Items listed in a dataset
=== Section Start ===

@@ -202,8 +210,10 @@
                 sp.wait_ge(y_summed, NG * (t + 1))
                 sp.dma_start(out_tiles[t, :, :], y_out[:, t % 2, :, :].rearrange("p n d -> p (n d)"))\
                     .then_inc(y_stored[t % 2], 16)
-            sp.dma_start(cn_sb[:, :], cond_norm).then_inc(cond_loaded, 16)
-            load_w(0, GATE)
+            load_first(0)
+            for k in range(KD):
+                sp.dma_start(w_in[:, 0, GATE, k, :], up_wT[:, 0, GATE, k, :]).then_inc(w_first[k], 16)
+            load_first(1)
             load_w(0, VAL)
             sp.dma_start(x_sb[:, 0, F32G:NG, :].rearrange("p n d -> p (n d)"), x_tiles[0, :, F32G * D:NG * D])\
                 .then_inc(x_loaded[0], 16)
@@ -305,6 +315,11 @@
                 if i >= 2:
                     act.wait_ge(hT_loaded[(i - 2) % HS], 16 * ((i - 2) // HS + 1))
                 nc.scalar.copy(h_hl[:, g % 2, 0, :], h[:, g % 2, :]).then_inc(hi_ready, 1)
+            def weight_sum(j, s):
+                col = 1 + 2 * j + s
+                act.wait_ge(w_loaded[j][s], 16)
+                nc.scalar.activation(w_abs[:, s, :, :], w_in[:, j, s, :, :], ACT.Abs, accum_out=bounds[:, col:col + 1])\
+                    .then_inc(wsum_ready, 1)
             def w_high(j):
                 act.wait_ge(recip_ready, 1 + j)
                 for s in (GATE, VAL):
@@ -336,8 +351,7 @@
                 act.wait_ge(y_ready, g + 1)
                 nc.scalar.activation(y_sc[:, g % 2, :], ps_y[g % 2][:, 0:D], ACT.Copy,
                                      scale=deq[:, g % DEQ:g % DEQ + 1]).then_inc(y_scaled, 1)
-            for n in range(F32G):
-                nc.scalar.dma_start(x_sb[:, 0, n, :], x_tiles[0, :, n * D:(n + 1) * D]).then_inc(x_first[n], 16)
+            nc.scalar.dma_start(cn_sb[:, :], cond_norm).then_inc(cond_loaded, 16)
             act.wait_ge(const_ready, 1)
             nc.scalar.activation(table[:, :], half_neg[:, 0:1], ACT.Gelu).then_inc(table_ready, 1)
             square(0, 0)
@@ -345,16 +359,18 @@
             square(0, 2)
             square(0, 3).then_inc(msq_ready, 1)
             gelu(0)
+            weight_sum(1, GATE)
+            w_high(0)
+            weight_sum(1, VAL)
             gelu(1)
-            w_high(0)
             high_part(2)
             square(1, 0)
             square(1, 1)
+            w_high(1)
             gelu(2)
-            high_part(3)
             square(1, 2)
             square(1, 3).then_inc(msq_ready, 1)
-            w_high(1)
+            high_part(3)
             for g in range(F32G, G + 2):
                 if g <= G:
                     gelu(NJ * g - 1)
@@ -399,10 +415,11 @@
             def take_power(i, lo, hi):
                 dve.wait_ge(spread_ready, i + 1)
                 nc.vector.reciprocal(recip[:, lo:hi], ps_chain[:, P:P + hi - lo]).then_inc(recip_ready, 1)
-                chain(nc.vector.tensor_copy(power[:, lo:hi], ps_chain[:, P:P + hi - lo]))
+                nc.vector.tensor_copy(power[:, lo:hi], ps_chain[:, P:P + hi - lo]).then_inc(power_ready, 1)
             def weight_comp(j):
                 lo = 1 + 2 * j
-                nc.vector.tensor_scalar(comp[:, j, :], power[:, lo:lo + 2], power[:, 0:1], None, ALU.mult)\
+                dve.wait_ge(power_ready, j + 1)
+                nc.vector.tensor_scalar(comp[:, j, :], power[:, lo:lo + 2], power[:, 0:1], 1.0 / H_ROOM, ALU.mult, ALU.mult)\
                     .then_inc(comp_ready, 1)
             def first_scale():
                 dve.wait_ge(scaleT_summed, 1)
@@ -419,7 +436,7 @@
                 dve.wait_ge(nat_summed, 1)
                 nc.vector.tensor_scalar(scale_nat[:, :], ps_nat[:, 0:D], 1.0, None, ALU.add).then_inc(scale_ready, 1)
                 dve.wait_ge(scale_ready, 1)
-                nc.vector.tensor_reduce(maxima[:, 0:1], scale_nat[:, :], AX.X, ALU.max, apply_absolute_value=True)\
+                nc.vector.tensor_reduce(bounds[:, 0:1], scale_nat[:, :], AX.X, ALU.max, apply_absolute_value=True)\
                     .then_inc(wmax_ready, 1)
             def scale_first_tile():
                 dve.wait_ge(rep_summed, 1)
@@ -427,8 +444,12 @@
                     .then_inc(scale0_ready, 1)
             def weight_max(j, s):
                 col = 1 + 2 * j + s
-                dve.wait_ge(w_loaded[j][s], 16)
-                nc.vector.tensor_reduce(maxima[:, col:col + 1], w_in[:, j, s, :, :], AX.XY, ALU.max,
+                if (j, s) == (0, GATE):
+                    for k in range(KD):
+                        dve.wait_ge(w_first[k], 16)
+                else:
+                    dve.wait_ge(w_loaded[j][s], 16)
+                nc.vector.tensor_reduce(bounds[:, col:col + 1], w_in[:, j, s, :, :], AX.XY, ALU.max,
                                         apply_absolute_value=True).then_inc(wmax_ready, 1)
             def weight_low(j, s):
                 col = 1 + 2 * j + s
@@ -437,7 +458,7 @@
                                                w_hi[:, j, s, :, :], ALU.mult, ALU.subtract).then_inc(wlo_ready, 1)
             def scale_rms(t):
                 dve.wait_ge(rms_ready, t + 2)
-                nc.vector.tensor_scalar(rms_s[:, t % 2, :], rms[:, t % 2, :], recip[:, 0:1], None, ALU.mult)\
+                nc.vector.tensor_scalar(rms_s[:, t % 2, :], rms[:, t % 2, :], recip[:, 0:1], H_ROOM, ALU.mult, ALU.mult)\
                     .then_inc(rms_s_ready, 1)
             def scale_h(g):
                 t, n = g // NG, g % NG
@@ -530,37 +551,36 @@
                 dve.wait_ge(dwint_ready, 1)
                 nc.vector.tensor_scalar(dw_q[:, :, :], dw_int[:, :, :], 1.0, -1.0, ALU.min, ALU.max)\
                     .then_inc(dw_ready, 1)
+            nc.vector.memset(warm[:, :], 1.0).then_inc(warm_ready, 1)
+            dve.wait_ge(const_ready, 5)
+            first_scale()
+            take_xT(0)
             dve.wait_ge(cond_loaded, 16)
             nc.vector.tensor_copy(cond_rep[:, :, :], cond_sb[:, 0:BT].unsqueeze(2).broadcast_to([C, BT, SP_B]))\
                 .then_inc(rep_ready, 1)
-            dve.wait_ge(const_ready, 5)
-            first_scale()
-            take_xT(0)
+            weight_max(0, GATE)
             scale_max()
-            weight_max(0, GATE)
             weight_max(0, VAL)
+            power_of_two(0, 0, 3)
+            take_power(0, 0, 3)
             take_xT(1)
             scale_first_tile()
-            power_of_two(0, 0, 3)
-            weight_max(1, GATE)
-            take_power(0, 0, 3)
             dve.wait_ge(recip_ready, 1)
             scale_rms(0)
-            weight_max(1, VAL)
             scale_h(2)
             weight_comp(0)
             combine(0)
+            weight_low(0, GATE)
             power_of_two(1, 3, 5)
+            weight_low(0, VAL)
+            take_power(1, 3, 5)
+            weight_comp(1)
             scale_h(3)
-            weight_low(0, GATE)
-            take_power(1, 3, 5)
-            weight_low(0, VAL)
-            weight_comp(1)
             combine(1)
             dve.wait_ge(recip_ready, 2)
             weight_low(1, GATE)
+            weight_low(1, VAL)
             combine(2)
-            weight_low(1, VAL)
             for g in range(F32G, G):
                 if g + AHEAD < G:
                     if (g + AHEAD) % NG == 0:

=== Section End ===
=== Section Start ===

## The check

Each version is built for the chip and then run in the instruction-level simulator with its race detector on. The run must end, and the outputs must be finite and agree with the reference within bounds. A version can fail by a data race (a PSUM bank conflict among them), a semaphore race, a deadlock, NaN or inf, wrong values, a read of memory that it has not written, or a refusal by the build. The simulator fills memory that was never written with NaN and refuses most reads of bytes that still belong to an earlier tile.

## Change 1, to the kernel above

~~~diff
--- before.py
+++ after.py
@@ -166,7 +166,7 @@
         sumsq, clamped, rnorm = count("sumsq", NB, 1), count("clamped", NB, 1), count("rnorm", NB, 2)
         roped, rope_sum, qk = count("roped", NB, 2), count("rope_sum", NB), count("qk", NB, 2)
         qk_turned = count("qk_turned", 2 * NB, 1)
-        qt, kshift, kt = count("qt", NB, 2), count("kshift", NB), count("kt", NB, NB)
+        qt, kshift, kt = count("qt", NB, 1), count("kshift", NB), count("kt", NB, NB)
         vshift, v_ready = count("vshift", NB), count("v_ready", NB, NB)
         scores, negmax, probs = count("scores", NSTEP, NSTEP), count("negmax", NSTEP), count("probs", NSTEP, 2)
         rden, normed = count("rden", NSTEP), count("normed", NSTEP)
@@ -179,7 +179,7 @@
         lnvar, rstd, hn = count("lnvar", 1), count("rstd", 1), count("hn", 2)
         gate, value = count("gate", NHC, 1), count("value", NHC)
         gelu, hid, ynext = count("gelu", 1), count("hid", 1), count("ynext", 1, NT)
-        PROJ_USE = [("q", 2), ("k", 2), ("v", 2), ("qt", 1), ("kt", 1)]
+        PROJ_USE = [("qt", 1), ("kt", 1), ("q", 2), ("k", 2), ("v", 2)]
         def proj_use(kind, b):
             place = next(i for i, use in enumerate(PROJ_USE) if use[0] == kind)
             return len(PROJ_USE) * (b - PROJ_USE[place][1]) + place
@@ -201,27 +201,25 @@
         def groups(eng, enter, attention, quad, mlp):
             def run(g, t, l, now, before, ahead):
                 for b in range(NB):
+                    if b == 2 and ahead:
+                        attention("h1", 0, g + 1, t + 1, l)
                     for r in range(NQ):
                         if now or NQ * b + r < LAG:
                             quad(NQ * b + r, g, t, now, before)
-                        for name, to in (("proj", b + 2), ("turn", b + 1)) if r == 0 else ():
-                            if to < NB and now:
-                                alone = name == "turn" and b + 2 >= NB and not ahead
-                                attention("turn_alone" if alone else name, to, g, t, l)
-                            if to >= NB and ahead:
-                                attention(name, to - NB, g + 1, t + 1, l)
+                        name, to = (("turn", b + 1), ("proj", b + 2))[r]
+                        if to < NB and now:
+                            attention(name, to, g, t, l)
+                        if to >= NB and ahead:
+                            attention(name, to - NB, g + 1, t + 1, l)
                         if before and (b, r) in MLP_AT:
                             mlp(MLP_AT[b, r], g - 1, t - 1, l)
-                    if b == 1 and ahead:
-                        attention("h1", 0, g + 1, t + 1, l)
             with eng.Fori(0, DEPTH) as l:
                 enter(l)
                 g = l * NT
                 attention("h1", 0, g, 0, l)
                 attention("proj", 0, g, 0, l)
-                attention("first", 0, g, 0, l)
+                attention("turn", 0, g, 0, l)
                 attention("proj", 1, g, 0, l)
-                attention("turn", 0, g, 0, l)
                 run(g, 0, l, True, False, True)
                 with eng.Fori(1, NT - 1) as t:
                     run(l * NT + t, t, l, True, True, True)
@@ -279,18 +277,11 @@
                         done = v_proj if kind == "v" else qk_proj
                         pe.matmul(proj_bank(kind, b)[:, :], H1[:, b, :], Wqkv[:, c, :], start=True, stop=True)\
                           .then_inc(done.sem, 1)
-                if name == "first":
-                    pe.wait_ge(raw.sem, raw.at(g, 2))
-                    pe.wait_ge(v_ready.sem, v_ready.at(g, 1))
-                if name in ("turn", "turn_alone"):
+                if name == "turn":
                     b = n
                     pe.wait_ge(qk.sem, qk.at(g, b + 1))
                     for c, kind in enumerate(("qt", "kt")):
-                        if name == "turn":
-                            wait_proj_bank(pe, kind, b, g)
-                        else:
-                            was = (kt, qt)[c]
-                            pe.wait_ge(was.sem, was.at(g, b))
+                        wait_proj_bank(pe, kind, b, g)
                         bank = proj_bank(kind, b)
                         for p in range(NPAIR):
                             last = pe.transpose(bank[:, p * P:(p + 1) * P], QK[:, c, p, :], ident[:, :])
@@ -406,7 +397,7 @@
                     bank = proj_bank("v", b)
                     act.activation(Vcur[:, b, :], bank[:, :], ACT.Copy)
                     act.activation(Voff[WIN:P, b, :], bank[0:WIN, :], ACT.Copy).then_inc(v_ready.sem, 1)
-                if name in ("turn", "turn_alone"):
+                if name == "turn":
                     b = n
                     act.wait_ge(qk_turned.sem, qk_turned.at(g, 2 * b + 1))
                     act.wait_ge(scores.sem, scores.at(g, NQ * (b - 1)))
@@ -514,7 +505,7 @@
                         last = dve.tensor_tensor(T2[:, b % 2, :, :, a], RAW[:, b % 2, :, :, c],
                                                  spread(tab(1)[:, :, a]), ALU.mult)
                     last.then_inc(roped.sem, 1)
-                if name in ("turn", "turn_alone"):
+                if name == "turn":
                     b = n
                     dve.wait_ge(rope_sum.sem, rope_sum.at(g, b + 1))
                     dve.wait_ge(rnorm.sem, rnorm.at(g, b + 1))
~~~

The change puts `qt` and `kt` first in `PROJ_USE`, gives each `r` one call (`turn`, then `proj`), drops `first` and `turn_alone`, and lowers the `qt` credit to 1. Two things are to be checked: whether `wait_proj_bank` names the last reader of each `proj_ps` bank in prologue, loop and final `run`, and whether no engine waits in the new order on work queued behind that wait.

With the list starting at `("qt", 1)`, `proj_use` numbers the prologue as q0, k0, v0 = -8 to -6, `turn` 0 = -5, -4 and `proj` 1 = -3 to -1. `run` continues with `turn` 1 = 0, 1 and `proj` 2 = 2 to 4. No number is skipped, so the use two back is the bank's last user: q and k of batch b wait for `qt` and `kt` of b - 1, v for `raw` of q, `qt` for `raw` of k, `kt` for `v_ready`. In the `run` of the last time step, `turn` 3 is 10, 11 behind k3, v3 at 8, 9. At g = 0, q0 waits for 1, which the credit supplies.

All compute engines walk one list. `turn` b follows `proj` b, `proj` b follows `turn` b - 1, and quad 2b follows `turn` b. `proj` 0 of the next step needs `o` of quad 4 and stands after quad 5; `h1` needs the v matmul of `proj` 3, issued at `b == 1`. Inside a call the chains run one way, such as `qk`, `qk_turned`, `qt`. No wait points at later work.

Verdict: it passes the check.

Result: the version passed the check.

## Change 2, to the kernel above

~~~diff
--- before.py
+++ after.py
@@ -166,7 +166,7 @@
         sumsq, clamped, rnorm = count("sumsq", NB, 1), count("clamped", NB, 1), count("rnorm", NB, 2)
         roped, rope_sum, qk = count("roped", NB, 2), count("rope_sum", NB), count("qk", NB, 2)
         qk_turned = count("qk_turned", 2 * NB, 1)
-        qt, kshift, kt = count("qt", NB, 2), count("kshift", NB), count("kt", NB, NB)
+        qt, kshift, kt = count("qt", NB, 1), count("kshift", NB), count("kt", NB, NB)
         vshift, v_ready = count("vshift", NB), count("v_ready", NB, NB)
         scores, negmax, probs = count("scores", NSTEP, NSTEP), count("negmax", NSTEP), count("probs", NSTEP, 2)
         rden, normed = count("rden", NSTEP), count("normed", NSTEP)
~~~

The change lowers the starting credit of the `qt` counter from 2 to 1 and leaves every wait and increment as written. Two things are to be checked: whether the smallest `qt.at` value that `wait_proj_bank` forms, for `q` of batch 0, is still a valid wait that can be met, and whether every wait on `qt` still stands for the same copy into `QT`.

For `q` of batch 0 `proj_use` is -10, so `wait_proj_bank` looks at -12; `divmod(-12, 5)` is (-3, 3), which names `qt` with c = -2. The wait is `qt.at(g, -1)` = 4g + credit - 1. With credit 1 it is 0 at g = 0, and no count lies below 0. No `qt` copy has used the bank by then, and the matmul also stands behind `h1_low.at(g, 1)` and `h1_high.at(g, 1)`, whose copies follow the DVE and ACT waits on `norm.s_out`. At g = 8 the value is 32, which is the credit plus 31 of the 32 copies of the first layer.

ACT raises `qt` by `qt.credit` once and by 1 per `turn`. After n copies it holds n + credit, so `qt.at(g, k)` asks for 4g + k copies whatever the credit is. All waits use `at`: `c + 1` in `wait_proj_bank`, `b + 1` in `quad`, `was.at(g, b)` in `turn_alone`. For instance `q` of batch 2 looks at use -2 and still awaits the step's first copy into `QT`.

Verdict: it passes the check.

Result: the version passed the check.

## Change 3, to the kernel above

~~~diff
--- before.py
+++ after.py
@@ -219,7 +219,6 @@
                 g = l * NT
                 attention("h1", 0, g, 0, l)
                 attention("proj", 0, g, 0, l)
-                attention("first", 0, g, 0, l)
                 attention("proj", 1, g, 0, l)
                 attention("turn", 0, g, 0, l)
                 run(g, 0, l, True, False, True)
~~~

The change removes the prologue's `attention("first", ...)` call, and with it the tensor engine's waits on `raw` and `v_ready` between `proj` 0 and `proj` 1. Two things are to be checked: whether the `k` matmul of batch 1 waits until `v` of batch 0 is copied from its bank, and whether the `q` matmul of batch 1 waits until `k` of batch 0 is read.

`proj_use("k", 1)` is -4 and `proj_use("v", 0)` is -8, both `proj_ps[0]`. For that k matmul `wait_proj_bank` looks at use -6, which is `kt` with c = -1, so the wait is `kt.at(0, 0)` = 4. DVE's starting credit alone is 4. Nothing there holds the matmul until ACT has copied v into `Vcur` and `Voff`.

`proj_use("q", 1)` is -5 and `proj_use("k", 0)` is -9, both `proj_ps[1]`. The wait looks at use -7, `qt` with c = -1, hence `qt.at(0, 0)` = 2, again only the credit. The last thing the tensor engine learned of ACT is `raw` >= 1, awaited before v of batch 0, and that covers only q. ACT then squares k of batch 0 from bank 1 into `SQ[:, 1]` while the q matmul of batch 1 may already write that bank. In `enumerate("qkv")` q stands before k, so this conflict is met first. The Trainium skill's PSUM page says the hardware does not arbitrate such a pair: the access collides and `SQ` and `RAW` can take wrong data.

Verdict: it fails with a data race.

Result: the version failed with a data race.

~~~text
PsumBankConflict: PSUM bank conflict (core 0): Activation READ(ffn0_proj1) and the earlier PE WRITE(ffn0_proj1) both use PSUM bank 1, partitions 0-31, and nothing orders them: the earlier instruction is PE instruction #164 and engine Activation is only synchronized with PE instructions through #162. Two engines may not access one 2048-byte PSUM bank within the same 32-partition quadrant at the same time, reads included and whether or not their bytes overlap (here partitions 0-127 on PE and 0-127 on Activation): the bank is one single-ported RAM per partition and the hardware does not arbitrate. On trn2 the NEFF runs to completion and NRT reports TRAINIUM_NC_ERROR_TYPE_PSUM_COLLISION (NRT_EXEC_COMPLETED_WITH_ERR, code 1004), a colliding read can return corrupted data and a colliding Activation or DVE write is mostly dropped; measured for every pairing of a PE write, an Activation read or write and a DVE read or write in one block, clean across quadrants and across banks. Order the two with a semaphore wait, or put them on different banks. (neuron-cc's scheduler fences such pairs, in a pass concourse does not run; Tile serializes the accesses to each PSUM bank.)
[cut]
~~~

=== Section End ===
=== Section Start ===

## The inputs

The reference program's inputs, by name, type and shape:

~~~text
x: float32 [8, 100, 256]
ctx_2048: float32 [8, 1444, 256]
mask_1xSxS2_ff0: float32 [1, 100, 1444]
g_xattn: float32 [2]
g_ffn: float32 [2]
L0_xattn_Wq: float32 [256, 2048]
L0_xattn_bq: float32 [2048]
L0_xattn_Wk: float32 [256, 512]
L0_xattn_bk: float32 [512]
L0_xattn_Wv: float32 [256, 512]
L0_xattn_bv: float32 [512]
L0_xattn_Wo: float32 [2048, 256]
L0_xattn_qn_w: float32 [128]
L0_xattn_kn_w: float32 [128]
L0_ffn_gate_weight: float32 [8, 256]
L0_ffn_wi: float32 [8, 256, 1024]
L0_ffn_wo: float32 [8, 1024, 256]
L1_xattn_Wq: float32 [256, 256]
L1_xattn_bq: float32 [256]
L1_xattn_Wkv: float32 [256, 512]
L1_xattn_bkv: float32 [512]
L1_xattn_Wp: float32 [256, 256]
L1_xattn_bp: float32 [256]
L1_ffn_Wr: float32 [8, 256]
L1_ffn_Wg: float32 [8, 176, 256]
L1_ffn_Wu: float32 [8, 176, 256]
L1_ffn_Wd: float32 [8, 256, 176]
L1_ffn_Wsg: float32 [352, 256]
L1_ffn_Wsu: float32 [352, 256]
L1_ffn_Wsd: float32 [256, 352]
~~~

=== Section End ===

Task requirements
For every line above that includes the string "else", copy the line.

Answer space
+                else:
-                        for name, to in (("proj", b + 2), ("turn", b + 1)) if r == 0 else ():
-                                attention("turn_alone" if alone else name, to, g, t, l)
                         done = v_proj if kind == "v" else qk_proj
-                        else:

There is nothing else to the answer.